Visualizing Our Uncertainty-based Measurements

Going back to our Alzheimer’s disease example, you can see in the video below an example of how our uncertainty-based framework operates. First, image-based features are collected from a set of healthy individuals (blue dots in the scatter plot). Given these training samples, we can then calculate an uncertainty map of the predictor at each point of the feature space (shaded area: blue corresponds to low uncertainty; red to high uncertainty). See how those areas with many samples correspond to areas with low levels of uncertainty? We assume that areas with low uncertainty levels correspond to areas with common-looking brains.

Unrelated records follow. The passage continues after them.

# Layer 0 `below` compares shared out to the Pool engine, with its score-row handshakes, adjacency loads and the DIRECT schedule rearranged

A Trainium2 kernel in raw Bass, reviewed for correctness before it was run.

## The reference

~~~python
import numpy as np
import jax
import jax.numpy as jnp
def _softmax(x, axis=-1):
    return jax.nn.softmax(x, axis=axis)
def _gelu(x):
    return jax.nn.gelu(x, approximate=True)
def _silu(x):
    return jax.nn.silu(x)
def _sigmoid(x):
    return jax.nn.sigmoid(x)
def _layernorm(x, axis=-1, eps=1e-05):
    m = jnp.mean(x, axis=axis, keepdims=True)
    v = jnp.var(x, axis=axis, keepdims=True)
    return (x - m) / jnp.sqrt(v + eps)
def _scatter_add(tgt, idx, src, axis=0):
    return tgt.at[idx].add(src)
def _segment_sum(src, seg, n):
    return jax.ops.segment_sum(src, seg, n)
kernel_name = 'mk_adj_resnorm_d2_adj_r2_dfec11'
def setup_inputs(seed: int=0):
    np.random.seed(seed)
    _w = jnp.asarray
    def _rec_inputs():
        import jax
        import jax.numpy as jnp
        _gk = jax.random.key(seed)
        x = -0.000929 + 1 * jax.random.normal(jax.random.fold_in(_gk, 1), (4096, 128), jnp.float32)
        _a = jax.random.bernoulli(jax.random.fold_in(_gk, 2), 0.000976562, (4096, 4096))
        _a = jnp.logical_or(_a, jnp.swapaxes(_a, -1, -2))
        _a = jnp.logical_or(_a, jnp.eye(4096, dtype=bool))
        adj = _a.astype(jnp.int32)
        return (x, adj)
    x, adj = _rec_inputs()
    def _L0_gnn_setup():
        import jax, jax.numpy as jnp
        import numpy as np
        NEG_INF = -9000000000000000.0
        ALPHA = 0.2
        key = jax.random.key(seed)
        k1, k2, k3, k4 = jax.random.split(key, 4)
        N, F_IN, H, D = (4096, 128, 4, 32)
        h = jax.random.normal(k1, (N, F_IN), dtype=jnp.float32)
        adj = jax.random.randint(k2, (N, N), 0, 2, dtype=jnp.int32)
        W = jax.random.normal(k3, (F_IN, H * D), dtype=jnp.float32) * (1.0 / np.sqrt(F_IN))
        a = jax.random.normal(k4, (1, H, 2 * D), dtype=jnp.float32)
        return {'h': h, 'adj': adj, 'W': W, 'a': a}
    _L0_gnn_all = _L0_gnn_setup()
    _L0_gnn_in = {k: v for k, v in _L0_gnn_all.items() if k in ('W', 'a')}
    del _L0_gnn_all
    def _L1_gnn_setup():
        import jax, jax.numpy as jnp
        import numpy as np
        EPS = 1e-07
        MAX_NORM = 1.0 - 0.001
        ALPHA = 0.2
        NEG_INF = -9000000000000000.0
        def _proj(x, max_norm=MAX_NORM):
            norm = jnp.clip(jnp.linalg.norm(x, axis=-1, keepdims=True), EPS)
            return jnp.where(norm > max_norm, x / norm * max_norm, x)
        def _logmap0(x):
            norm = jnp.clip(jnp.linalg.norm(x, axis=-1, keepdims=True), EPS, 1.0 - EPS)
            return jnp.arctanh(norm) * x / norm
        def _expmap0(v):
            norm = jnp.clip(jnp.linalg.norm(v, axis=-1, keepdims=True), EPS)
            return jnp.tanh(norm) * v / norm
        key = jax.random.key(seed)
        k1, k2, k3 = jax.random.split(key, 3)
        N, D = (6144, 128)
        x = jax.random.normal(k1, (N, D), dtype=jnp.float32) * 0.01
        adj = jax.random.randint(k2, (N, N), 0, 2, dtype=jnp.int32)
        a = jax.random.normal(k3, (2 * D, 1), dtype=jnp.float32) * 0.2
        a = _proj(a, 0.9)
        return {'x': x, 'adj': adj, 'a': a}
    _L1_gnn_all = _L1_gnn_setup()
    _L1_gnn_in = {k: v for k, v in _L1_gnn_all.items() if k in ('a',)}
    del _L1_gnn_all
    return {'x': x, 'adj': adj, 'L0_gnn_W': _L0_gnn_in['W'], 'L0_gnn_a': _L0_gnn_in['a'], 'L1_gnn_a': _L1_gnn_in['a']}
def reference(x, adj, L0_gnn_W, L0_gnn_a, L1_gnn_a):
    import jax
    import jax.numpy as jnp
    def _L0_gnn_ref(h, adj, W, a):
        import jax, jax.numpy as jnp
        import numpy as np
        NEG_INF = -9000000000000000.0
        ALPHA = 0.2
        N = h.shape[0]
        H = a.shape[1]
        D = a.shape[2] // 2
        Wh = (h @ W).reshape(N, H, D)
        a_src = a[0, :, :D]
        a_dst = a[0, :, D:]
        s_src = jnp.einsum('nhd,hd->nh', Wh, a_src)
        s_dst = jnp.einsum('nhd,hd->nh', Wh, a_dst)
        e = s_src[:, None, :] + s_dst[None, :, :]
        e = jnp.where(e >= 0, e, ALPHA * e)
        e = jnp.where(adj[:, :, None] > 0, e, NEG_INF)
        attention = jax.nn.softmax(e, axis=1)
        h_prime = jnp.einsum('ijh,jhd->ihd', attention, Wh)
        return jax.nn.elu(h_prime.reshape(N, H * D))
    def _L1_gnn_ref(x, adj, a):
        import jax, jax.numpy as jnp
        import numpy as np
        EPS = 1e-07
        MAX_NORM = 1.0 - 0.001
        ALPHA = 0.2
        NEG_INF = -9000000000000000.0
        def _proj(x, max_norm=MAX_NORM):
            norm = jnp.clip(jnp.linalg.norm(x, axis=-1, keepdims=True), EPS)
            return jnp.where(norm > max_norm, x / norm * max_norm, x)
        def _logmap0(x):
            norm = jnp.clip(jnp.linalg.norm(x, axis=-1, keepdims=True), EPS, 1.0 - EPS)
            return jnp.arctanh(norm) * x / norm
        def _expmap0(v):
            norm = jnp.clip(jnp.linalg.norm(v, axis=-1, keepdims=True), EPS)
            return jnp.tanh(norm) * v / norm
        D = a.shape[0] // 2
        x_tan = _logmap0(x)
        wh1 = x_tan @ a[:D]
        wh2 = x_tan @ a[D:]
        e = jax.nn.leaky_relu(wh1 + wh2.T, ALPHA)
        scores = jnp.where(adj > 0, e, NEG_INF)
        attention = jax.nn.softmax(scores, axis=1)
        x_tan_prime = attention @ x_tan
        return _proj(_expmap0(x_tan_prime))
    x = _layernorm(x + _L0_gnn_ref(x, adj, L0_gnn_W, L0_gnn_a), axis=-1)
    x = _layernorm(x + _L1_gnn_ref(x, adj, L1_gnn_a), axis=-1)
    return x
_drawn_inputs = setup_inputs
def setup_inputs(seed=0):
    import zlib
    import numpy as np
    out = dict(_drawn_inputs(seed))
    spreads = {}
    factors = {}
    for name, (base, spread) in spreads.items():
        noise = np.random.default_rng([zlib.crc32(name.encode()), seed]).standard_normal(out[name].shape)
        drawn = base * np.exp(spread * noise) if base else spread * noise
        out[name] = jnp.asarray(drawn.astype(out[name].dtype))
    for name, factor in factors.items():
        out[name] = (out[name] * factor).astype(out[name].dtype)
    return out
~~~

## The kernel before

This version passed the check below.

Finally, we perform age prediction on test subjects. Crosses correspond to healthy individuals and circles to individuals diagnosed with Alzheimer’s disease. In our experiments, we observed that predictions on healthy individuals tend to stay in areas with low uncertainty (the blueish area); while individuals with Alzheimer’s disease tend to drift towards areas with higher uncertainties (red areas). This happens because the features extracted from healthy individuals are generally similar to those in the training set; whereas individuals diagnosed with Alzheimer’s disease tend to have abnormal brain development, making their brains look different from those in the training set.